* Try it
Copy each line of the data below with the word "PEld".

* Source data
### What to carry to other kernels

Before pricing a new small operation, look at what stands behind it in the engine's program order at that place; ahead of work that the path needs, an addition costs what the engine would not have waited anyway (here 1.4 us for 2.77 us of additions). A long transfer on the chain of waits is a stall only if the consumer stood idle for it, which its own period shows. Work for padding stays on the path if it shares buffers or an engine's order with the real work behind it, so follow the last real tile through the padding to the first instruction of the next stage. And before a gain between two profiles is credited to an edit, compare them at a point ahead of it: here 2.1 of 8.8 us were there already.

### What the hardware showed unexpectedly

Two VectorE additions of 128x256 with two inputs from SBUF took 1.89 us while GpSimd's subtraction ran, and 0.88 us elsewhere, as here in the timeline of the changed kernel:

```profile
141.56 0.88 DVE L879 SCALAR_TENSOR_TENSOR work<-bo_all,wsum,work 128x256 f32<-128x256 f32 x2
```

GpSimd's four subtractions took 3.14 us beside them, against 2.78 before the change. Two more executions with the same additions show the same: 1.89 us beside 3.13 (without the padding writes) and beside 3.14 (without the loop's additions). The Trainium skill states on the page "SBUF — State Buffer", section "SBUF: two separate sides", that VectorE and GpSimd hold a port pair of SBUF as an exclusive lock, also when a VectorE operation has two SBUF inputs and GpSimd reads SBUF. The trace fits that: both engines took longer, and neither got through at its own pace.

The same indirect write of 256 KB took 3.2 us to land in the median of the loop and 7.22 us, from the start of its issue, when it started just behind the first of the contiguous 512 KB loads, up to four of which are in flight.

* * *

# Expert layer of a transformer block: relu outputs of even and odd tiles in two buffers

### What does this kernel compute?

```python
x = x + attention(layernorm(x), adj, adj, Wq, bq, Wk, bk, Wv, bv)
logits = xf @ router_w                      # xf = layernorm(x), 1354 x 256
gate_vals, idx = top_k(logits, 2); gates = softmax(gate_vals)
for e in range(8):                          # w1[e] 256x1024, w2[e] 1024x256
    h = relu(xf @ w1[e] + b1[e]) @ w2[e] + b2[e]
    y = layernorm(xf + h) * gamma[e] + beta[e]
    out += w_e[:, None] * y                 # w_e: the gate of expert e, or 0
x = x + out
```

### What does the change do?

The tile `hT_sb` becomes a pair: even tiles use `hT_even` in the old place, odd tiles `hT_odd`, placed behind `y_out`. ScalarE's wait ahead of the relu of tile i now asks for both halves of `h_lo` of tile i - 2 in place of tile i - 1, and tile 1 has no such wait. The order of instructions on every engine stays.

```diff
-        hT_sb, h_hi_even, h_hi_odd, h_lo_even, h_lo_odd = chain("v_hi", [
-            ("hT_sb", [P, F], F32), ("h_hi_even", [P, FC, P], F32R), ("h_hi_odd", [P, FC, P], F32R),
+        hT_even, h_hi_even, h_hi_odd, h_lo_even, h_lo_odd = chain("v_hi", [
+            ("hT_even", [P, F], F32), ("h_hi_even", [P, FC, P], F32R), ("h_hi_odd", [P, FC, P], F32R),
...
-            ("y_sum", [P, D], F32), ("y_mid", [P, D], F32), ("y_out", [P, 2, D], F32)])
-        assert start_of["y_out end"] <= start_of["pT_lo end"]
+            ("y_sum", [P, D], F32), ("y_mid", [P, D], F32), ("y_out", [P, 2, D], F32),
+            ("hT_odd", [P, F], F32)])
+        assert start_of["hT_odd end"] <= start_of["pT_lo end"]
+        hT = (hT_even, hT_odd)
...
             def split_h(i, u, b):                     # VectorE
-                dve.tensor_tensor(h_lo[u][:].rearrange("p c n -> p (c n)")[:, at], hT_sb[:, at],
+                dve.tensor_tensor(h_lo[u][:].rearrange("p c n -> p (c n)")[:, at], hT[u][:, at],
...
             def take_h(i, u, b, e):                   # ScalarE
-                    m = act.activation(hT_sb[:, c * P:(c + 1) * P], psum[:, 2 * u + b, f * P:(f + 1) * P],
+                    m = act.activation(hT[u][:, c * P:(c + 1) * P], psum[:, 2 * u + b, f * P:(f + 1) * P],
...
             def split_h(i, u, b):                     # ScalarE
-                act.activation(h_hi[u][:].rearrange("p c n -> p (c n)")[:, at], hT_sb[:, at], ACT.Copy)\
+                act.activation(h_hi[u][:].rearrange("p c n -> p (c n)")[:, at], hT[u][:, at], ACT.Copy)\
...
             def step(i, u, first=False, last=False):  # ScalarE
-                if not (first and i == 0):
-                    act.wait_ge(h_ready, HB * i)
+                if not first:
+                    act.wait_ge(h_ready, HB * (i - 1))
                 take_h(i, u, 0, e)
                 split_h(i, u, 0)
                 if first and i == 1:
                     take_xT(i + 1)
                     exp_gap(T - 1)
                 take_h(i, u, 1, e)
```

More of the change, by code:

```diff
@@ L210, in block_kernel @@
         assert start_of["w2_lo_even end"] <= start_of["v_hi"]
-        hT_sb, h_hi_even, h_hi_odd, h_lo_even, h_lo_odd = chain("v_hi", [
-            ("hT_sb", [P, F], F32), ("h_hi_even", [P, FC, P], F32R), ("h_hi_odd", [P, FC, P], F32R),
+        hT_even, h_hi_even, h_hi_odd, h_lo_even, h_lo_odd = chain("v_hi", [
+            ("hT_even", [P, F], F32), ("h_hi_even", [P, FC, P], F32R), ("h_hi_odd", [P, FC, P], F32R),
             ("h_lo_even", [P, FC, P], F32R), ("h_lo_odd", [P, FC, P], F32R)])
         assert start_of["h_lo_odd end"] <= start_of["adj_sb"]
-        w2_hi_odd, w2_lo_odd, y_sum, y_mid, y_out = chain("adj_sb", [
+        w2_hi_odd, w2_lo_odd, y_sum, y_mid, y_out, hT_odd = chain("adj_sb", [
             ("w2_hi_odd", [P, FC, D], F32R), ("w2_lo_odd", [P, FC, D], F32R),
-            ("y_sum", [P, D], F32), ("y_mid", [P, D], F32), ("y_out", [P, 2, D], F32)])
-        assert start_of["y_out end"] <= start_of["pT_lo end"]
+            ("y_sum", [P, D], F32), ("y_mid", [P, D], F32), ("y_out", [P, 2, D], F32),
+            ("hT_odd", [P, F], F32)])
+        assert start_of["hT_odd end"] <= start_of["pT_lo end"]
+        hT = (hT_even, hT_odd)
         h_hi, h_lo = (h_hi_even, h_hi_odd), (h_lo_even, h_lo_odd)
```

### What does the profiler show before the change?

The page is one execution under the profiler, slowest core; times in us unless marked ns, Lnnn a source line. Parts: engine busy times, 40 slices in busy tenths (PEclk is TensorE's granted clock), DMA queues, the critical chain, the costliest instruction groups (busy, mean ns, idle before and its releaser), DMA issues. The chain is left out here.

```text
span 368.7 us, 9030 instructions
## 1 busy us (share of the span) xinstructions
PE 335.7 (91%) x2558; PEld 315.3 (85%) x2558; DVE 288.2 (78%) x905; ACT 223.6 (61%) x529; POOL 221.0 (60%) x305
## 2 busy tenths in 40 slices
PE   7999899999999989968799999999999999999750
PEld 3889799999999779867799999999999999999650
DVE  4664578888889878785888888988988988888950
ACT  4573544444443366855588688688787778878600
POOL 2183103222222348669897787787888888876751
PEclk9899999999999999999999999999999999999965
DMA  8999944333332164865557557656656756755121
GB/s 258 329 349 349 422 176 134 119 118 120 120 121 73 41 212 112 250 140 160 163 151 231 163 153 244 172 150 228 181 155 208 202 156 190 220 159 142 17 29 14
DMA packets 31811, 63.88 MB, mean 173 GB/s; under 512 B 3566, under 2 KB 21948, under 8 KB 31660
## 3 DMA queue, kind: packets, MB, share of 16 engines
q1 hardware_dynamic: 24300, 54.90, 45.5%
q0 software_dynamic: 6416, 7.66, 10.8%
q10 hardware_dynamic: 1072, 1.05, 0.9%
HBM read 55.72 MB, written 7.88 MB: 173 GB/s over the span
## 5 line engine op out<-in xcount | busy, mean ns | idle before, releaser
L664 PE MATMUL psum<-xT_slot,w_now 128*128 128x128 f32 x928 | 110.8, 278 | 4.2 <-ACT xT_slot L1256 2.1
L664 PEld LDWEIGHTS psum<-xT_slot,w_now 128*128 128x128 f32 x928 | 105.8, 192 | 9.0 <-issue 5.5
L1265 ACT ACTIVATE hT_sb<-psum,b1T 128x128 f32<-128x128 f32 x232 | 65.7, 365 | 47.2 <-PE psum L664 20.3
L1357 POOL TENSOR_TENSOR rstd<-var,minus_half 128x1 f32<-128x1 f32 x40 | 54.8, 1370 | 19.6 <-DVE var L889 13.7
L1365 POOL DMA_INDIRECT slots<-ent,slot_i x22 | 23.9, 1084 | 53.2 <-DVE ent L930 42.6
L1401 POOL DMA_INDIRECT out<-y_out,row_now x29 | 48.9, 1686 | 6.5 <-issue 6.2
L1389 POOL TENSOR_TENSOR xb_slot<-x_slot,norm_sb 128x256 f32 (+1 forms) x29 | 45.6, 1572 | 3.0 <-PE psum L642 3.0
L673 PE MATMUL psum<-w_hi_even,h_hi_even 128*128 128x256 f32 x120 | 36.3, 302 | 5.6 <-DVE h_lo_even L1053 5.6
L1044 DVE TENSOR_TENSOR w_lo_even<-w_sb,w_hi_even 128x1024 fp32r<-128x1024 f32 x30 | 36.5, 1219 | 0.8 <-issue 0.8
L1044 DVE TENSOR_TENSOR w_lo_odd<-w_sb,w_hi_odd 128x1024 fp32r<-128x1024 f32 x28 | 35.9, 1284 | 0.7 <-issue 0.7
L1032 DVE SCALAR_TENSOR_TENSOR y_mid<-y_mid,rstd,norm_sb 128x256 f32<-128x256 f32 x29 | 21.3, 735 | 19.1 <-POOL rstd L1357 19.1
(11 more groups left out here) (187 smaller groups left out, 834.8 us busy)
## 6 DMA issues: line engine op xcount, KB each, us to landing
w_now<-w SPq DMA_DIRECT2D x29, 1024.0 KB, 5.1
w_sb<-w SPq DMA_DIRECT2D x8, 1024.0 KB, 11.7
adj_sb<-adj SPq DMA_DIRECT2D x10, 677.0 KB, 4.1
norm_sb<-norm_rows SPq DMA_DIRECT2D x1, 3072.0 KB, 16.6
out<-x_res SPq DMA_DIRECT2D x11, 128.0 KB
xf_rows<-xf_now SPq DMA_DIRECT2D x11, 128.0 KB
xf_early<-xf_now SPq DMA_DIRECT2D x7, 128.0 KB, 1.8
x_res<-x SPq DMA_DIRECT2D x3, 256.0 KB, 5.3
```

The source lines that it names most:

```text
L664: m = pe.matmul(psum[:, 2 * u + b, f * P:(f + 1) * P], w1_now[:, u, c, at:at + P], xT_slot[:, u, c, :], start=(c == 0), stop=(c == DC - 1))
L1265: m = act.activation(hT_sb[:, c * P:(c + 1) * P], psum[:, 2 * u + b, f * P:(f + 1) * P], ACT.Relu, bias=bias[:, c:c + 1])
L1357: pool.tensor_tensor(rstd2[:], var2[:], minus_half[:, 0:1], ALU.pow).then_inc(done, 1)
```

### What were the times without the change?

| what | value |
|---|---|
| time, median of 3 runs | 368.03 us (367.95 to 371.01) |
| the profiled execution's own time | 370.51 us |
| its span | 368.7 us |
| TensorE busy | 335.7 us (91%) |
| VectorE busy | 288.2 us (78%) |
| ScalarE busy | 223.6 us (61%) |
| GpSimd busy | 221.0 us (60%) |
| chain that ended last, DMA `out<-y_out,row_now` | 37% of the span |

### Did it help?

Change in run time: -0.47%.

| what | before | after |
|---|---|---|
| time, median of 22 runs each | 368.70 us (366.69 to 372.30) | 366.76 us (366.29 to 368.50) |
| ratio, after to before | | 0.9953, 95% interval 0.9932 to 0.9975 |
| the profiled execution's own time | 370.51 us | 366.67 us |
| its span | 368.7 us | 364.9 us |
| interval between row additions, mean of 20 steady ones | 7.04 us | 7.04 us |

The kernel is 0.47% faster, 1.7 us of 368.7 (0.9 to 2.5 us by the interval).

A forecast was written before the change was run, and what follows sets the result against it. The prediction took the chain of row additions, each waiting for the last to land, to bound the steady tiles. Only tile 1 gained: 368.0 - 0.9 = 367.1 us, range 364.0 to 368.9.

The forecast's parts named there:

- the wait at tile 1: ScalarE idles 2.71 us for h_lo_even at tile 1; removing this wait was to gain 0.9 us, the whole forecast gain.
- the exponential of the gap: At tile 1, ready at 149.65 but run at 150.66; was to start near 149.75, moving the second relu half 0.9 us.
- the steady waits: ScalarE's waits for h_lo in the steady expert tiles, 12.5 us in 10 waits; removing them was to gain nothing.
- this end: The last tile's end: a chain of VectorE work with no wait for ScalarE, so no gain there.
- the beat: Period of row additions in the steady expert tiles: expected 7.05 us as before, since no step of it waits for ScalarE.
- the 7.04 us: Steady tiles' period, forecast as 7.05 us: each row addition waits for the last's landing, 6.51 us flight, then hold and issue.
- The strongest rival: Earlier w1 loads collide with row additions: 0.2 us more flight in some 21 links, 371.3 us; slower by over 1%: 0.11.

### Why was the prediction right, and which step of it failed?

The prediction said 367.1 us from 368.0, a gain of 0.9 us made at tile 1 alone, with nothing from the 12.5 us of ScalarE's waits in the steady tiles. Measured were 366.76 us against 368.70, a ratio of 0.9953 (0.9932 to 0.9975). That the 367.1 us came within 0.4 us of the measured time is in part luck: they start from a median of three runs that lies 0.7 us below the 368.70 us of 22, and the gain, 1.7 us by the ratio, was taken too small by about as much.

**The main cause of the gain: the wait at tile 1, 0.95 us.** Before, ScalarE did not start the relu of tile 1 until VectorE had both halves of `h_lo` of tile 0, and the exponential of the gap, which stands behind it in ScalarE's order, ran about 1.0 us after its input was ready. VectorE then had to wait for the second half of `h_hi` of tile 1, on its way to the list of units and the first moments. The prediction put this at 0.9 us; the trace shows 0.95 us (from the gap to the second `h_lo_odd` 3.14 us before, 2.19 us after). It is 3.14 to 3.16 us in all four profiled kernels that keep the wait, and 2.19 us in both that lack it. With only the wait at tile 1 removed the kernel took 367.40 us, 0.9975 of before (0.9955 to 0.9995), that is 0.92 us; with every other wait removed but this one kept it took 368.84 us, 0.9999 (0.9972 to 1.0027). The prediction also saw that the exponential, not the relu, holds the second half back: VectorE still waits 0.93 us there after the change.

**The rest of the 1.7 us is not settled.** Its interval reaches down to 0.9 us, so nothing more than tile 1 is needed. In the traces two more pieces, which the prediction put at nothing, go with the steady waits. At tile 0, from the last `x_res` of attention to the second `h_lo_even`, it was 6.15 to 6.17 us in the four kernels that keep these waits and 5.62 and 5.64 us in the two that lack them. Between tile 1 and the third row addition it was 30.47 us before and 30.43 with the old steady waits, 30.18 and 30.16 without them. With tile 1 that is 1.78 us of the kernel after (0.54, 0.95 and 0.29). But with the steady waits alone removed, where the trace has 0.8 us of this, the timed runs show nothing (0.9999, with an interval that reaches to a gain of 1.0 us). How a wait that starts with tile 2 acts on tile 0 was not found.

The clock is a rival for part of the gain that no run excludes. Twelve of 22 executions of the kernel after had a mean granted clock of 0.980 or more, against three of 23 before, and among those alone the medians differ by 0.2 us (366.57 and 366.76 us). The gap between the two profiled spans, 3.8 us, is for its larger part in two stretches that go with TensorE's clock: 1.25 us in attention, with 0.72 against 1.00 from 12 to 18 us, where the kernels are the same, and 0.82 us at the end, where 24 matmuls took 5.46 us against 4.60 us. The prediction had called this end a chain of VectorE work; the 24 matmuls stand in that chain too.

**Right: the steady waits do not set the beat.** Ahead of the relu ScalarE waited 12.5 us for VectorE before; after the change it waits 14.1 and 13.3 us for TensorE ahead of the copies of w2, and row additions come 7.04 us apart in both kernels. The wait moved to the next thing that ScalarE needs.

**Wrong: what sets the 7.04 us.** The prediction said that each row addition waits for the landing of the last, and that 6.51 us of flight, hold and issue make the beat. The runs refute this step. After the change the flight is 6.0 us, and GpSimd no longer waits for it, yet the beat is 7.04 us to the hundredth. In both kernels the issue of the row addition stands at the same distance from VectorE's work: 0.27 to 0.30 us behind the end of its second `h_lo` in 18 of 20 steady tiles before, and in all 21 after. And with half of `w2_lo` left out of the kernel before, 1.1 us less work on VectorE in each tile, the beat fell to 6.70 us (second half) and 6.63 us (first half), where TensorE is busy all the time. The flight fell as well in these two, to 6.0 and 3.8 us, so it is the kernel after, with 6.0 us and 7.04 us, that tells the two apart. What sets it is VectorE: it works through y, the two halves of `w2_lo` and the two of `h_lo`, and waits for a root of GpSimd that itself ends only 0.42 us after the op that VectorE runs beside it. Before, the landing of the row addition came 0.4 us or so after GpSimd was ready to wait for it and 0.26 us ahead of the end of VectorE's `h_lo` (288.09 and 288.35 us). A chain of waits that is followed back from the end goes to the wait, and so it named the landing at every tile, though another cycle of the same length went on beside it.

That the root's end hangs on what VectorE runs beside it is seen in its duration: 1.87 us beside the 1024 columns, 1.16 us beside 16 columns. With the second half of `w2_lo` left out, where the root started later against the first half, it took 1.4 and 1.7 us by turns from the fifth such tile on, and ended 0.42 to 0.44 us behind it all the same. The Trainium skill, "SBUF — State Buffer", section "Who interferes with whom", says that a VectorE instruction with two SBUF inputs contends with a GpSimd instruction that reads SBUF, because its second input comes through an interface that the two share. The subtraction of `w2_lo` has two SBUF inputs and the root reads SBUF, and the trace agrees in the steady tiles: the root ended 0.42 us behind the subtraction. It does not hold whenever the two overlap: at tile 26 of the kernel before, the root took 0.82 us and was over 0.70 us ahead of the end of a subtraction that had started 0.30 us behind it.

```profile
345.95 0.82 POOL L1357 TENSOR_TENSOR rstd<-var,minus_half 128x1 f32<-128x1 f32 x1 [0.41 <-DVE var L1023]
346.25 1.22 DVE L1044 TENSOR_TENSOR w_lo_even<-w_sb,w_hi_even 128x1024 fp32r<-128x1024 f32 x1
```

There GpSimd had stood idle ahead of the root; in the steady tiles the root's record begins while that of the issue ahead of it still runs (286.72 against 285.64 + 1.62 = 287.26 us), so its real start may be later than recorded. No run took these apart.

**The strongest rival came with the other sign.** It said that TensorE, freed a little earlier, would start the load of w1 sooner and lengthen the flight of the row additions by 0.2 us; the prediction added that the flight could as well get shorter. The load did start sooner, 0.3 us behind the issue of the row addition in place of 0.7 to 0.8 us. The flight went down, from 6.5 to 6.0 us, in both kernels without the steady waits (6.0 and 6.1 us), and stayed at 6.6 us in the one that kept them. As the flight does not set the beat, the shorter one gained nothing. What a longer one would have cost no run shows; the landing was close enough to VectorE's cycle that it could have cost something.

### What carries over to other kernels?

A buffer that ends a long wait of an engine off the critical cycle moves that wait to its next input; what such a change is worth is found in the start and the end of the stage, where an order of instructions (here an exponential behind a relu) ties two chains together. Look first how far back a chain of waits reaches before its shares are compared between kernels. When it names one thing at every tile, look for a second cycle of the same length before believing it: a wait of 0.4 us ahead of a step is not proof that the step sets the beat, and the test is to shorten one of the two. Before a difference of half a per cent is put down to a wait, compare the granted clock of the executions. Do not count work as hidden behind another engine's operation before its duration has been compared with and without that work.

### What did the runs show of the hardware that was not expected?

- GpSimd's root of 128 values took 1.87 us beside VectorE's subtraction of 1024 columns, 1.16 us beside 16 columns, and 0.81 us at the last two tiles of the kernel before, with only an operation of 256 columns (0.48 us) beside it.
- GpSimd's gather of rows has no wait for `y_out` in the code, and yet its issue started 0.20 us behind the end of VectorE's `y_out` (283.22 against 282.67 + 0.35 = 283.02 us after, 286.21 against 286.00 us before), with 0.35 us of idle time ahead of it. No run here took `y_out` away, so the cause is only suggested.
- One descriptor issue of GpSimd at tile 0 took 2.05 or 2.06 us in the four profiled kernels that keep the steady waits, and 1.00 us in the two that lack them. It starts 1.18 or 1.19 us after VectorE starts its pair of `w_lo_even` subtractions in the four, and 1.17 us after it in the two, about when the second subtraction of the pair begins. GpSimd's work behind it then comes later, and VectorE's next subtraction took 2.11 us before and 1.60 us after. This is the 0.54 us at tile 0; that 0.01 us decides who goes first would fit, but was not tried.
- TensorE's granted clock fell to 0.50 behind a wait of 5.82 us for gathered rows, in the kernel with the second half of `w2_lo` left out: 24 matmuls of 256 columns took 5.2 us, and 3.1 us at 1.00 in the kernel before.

* Task result
PE 335.7 (91%) x2558; PEld 315.3 (85%) x2558; DVE 288.2 (78%) x905; ACT 223.6 (61%) x529; POOL 221.0 (60%) x305
PEld 3889799999999779867799999999999999999650
L664 PEld LDWEIGHTS psum<-xT_slot,w_now 128*128 128x128 f32 x928 | 105.8, 192 | 9.0 <-issue 5.5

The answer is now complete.